From 653aa8abadc742ab404c04858feb38421095e47a Mon Sep 17 00:00:00 2001
From: =?UTF-8?q?Maximilian=20Ke=C3=9Fler?= <git@maximilian-kessler.de>
Date: Wed, 16 Feb 2022 01:29:54 +0100
Subject: [PATCH] migrate to new fancythm

---
 2021_Algebra_I.tex | 4 ++--
 1 file changed, 2 insertions(+), 2 deletions(-)

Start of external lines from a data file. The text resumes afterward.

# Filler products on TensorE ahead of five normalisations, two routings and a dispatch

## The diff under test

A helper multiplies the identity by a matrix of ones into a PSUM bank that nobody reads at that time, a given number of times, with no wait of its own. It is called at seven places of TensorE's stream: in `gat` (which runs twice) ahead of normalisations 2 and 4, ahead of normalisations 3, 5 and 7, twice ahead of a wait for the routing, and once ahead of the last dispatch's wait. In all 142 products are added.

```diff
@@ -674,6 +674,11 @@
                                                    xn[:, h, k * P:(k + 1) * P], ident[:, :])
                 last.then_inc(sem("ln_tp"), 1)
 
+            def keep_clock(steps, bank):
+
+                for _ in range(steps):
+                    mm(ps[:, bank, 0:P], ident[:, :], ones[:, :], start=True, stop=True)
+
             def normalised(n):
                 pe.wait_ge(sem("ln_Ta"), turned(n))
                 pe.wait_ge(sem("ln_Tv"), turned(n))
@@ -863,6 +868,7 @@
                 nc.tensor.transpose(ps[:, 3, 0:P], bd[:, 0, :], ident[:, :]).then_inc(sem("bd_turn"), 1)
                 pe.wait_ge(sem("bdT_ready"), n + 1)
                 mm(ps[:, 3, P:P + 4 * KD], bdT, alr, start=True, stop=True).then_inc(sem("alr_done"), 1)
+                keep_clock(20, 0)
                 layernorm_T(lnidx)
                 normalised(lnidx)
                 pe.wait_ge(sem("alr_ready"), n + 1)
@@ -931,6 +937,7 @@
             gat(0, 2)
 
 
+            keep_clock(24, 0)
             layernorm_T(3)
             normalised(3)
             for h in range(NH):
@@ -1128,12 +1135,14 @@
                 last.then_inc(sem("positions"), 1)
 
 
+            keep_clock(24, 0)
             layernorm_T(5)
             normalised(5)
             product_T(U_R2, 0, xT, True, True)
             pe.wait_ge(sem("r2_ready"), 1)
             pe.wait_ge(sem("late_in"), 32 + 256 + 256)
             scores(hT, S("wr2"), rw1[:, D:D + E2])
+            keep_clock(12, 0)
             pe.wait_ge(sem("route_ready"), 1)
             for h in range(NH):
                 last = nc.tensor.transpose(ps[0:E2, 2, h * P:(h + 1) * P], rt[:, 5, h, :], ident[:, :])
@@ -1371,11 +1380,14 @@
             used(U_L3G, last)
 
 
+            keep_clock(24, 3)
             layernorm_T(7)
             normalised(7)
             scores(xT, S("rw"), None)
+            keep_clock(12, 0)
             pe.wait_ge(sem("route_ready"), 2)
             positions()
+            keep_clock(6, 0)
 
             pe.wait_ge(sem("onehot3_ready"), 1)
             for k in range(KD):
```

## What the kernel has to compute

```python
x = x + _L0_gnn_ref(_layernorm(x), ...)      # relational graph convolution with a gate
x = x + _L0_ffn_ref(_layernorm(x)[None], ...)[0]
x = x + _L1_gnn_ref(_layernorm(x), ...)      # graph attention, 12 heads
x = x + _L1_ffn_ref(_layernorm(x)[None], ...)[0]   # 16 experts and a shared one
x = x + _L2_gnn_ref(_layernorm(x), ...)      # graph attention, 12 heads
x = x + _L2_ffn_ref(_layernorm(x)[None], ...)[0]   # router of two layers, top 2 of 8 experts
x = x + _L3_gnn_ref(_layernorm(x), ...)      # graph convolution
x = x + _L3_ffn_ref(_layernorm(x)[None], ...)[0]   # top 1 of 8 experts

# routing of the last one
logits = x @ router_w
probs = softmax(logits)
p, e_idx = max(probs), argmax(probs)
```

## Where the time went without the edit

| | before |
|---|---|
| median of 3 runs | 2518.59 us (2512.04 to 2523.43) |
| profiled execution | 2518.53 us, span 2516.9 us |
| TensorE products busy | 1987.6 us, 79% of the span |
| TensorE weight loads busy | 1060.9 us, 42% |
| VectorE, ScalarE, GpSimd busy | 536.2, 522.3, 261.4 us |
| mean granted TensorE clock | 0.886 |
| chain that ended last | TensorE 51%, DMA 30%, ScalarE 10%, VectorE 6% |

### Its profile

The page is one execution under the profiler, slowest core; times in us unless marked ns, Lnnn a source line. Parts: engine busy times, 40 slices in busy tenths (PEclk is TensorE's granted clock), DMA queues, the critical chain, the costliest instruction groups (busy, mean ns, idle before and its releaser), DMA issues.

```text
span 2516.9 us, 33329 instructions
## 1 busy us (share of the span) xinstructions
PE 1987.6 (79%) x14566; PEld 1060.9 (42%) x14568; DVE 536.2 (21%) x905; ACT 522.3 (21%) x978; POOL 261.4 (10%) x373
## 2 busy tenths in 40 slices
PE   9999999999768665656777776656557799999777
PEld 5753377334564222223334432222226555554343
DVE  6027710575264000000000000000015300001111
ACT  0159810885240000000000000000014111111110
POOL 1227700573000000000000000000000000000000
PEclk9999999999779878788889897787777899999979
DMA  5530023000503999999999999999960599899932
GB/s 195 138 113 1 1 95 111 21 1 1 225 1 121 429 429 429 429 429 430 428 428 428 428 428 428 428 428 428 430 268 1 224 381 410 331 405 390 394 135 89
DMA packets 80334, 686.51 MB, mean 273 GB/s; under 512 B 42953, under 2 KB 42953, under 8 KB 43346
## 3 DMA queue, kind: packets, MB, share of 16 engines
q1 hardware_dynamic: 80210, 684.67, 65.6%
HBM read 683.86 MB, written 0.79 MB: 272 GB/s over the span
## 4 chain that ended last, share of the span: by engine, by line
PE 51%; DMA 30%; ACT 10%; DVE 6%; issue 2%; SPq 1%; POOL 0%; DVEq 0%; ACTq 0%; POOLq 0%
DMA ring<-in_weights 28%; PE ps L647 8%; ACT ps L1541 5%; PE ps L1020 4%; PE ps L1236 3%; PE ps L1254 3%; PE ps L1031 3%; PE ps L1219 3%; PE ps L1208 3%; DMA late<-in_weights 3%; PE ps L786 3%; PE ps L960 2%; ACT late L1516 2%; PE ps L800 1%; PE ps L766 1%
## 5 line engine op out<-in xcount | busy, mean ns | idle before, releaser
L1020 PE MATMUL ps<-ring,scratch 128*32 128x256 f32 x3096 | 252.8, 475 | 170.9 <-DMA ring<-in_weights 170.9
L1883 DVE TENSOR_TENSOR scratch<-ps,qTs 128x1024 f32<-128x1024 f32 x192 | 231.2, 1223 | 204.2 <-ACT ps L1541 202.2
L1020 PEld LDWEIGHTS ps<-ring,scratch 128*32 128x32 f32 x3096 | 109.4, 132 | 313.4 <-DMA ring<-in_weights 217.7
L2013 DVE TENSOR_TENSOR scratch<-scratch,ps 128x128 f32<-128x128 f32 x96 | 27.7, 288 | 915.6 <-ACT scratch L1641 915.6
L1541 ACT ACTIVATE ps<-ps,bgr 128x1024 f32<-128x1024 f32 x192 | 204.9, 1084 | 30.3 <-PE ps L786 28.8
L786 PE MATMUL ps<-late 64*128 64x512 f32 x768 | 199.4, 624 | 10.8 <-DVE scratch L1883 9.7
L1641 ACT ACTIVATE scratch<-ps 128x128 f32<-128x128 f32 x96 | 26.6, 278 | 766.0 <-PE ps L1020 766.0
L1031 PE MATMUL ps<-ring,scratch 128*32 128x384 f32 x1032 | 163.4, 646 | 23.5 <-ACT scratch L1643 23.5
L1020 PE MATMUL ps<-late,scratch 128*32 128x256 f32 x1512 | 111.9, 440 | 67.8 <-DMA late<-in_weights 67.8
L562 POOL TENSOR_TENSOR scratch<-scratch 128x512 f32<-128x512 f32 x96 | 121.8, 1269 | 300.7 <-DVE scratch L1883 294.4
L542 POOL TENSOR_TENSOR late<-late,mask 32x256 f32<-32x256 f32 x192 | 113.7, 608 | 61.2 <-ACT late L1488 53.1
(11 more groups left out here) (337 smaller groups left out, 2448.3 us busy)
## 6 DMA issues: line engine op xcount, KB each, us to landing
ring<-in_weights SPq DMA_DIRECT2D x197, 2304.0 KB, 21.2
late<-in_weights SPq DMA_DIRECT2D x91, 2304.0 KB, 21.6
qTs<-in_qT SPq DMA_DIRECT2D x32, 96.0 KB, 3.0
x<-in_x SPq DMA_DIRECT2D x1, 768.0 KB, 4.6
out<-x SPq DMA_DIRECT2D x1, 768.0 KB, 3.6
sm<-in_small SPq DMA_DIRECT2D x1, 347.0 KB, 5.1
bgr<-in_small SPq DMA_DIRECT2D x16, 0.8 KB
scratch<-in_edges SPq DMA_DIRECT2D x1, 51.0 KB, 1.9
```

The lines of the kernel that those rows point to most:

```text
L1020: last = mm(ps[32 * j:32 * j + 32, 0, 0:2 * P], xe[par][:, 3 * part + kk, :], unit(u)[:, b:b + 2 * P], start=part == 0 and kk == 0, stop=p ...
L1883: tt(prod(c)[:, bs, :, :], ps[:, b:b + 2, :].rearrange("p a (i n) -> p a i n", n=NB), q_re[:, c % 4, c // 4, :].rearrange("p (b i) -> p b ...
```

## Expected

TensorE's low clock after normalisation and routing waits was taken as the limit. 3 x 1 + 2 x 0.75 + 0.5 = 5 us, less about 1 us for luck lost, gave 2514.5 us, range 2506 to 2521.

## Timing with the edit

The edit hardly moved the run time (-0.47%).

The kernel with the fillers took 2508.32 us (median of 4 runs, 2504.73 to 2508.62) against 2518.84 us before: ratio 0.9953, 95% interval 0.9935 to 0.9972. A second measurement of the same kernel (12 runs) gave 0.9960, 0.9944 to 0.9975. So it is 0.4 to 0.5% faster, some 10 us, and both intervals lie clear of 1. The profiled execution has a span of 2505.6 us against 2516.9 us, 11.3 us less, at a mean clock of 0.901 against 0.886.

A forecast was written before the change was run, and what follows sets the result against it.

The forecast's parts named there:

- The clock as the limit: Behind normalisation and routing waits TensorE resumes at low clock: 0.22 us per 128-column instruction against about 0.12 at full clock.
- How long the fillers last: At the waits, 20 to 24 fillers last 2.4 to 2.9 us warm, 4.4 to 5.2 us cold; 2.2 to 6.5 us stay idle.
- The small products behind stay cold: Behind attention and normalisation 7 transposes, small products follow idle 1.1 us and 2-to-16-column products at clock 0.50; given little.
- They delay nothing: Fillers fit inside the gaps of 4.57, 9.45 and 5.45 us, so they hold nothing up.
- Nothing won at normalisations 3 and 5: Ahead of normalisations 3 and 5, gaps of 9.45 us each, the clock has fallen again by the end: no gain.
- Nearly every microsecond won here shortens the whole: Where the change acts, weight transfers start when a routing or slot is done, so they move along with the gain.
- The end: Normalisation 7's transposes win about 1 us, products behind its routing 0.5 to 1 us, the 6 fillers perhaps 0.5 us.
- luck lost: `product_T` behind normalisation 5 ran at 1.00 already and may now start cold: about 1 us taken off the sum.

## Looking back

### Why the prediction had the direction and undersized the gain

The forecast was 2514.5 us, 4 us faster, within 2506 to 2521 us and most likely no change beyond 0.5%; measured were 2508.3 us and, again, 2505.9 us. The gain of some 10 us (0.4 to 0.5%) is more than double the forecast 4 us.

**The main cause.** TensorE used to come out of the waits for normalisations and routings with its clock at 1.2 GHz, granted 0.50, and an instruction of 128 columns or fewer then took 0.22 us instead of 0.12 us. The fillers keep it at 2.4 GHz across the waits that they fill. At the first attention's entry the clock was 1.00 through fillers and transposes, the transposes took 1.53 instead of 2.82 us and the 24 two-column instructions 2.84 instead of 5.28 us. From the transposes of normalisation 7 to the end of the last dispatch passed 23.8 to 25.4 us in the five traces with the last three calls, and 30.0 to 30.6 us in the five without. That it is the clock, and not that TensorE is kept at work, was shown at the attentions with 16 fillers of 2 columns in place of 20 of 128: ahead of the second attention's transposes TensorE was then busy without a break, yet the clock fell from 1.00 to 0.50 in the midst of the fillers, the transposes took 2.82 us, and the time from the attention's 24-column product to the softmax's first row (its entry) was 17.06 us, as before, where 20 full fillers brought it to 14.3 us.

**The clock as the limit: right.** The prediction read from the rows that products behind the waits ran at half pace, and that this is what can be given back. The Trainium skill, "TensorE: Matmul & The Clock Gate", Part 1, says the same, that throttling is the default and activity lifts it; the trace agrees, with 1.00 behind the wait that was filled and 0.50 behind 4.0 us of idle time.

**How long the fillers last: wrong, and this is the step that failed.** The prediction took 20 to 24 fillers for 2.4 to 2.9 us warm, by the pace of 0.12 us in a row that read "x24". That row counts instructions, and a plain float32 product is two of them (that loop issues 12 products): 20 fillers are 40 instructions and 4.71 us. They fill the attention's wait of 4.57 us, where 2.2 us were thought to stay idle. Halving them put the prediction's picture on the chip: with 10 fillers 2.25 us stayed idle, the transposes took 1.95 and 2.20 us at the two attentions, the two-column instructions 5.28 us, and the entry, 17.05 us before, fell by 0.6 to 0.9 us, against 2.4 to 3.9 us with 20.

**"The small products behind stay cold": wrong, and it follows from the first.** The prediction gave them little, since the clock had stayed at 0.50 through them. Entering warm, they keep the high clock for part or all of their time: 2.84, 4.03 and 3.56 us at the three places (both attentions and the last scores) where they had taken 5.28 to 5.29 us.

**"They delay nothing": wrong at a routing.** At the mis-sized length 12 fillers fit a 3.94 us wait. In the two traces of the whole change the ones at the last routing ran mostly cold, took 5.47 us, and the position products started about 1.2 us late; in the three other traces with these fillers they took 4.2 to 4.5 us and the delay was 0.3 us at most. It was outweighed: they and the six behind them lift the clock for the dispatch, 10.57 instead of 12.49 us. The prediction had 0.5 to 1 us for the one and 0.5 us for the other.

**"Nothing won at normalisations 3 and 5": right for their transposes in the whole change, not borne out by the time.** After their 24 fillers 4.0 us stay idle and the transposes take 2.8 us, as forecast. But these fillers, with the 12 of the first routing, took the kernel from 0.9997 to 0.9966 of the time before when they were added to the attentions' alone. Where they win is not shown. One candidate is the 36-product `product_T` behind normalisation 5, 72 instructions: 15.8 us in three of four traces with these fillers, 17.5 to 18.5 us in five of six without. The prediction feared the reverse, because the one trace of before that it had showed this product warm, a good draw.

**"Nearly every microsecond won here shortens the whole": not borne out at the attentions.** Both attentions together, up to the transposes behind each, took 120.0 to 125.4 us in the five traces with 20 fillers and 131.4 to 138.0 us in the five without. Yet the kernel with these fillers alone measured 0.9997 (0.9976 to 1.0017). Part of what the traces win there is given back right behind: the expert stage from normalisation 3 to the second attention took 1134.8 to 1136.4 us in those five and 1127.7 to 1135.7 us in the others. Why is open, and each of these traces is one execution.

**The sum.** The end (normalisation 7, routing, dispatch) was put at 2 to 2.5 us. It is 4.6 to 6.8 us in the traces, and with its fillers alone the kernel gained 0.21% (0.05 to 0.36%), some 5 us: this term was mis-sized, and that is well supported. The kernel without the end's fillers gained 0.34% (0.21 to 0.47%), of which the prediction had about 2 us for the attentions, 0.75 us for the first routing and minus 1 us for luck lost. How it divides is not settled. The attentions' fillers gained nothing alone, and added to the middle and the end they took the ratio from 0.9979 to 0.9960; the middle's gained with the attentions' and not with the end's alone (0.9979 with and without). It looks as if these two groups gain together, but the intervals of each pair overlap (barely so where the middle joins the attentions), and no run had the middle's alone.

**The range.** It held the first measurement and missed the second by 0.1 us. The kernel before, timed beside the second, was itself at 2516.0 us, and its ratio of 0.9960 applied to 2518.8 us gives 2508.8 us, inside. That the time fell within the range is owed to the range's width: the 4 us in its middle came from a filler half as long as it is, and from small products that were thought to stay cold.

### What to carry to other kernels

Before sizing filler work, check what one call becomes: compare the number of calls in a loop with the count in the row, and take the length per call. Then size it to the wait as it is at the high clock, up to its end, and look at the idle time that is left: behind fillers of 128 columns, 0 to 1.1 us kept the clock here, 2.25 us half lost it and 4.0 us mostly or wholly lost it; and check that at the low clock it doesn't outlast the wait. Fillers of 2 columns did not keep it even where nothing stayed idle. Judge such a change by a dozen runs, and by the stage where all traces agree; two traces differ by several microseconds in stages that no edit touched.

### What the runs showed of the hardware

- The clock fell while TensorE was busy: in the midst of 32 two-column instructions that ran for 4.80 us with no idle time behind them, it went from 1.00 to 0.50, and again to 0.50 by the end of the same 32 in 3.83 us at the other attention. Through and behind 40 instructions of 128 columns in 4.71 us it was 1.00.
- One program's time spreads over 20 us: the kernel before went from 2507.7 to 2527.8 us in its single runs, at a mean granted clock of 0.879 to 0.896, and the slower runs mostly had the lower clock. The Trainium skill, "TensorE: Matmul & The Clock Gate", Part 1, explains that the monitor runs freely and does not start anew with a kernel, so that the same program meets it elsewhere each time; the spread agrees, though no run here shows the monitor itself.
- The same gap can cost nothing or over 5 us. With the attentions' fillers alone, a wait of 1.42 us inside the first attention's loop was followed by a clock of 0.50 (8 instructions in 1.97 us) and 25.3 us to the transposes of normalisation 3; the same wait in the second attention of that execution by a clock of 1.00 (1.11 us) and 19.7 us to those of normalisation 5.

diff --git a/2021_Algebra_I.tex b/2021_Algebra_I.tex
index 26780e1..dc0d785 100644
--- a/2021_Algebra_I.tex
+++ b/2021_Algebra_I.tex
@@ -839,9 +839,9 @@ The following will lead to another proof of the Nullstellensatz, which uses the
 \begin{theorem}[Eakin-Nagata]
     Let $A$ be a subring of the Noetherian ring $B$. If the ring extension $B / A$ is finite (i.e. $B$ finitely generated as an $A$-module) then $A$ is Noetherian.
 \end{theorem}
-\begin{dfact}\label{noethersubalg}
+\begin{fact}+\label{noethersubalg}
     Let $R$ be Noetherian and let $B$ be a finite $R$-algebra. Then every $R$-subalgebra $A \subseteq B$ is finite over $R$.
-\end{dfact}
+\end{fact}
 \begin{proof}
     Since $B$ a finitely generated $R$-module and $R$ a Noetherian ring, $B$ is a Noetherian $R$-module (this is a stronger assertion than Noetherian algebra).
     Thus the sub- $R$-module $A$ is finitely generated.